Resgatadas as 68 pessoas sitiadas desde domingo pelas chuvas no sul de Moçambique

Todas as 68 pessoas, incluindo duas grávidas, sitiadas desde domingo no distrito de Mapai, na província moçambicana de Gaza, sul do país, foram resgatadas hoje, avançaram à Lusa as autoridades locais, que admitem "desafios" na acomodação das vítimas.

Lusa /

"Já foram resgatadas todas as pessoas que estavam sitiadas e foram todas encaminhadas ao centro de acomodação de Mafassitela e estamos a prestar assistência a essas pessoas", disse à Lusa a administradora do distrito de Mapai, Maria Langa.
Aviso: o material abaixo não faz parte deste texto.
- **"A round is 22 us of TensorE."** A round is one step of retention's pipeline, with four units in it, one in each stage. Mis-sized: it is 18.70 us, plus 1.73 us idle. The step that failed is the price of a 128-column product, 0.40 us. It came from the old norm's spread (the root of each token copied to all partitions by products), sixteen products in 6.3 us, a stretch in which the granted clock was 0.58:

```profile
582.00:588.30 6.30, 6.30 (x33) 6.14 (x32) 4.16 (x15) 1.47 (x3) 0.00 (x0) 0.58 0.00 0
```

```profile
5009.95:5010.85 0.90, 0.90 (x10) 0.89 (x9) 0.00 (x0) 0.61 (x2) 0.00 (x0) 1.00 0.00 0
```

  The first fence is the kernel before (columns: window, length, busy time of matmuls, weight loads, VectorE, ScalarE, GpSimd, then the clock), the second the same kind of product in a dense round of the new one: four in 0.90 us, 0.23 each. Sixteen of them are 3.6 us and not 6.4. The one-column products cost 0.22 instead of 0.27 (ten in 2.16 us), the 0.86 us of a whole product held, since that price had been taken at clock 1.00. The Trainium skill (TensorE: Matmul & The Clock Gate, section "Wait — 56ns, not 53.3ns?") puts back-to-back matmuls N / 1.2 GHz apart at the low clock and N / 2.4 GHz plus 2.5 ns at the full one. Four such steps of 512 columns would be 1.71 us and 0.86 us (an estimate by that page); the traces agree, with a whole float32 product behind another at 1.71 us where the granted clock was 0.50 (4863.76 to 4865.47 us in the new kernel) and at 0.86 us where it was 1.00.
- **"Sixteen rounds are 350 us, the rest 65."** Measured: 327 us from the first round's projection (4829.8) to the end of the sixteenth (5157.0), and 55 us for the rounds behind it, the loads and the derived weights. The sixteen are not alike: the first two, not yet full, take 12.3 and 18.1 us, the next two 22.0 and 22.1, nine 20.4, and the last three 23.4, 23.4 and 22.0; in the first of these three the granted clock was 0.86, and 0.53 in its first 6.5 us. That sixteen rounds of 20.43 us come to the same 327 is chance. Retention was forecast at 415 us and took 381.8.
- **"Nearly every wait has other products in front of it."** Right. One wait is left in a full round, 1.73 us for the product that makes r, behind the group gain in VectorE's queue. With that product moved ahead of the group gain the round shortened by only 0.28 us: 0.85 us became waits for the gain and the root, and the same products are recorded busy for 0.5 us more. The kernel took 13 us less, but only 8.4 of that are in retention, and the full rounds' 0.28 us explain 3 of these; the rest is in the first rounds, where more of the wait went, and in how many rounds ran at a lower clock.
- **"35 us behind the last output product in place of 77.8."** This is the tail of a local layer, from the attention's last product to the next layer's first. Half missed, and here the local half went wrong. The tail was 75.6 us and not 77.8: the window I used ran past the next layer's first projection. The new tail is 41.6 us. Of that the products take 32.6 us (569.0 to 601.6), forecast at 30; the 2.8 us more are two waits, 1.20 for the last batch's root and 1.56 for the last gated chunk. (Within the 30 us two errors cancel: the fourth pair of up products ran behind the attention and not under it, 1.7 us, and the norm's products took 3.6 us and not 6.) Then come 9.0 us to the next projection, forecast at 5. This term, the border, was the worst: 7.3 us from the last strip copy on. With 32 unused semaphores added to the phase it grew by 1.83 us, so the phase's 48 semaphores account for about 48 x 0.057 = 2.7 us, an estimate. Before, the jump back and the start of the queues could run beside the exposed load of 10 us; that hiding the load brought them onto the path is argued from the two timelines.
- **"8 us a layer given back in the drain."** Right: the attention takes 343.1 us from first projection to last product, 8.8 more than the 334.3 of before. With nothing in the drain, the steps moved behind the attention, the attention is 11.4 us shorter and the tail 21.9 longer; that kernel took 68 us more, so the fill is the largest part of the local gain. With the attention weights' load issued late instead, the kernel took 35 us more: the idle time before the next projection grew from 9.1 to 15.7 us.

Pelo menos 68 pessoas, incluindo 23 crianças e 25 mulheres, estavam sitiadas desde domingo naquele distrito moçambicano, não tendo sido resgatadas na quinta-feira pelos meios aéreos, que tentaram a aproximação, devido à chuva torrencial.

Em declarações à Lusa, a administradora disse que entre as vítimas encontram-se duas mulheres grávidas que os resultados da assistência do setor da saúde mostraram estarem saudáveis, uma criança com febre e um adulto que terá sofrido queimaduras durante a tentativa de usar uma bateria de um veículo para carregar telemóvel.

A administradora disse que as 68 pessoas vão permanecer no centro de acomodação de Massitela até existirem condições seguras de transitabilidade, para poderem regressar às suas zonas ou retomar a viagem, admitindo desafios face às condições de acomodação.

"Tem condições no centro de acomodação, mas há desafios e haverá dificuldades, sobretudo problemas de água para o consumo. Se pudéssemos ter também mais alimentação, tendas e mantas seria uma mais-valia", disse Maria Langa.

Estas pessoas ficaram bloqueadas quando seguiam viagem para o distrito de Massangena, saindo de Mapai, no norte da província de Gaza, tendo sido bloqueados ao longo do percurso pela força das águas, devido às chuvas intensas que caem um pouco por todo o país.

Maria Langa referiu antes que a situação é crítica em Mapai devido às chuvas intensas, havendo esforços conjuntos, do governo distrital, polícia, Instituto Nacional de Gestão e Redução do Risco de Desastres (INGD) e Serviço Nacional de Salvação Pública (Sensap) para ajudar os sitiados.

O Presidente moçambicano disse antes que o Governo espera melhorias das condições climatéricas para salvar populações sitiadas devido às chuvas, defendendo que resta ao país "gerir melhor os eventos climáticos" que o assolam para evitar mais mortes.

O Instituto Nacional de Meteorologia (Inam) moçambicano renovou hoje o aviso vermelho de chuvas muito fortes no centro e sul, incluindo na cidade de Maputo, até final de sábado, enquanto se registam inundações e cheias generalizadas.

Pelo menos 103 pessoas morreram e 173 mil foram afetadas desde o início da época das chuvas em Moçambique, registando-se a destruição total de 1.160 casas e outras mais de 4.000 parcialmente inundadas, avançou hoje o Governo, que decretou alerta vermelho nacional.

A atual época de chuvas, que começou em outubro e vai até abril, tem sido marcada por alertas, principalmente nas zonas do centro e do sul do país, com as autoridades a ativarem ações de antecipação às cheias e inundações.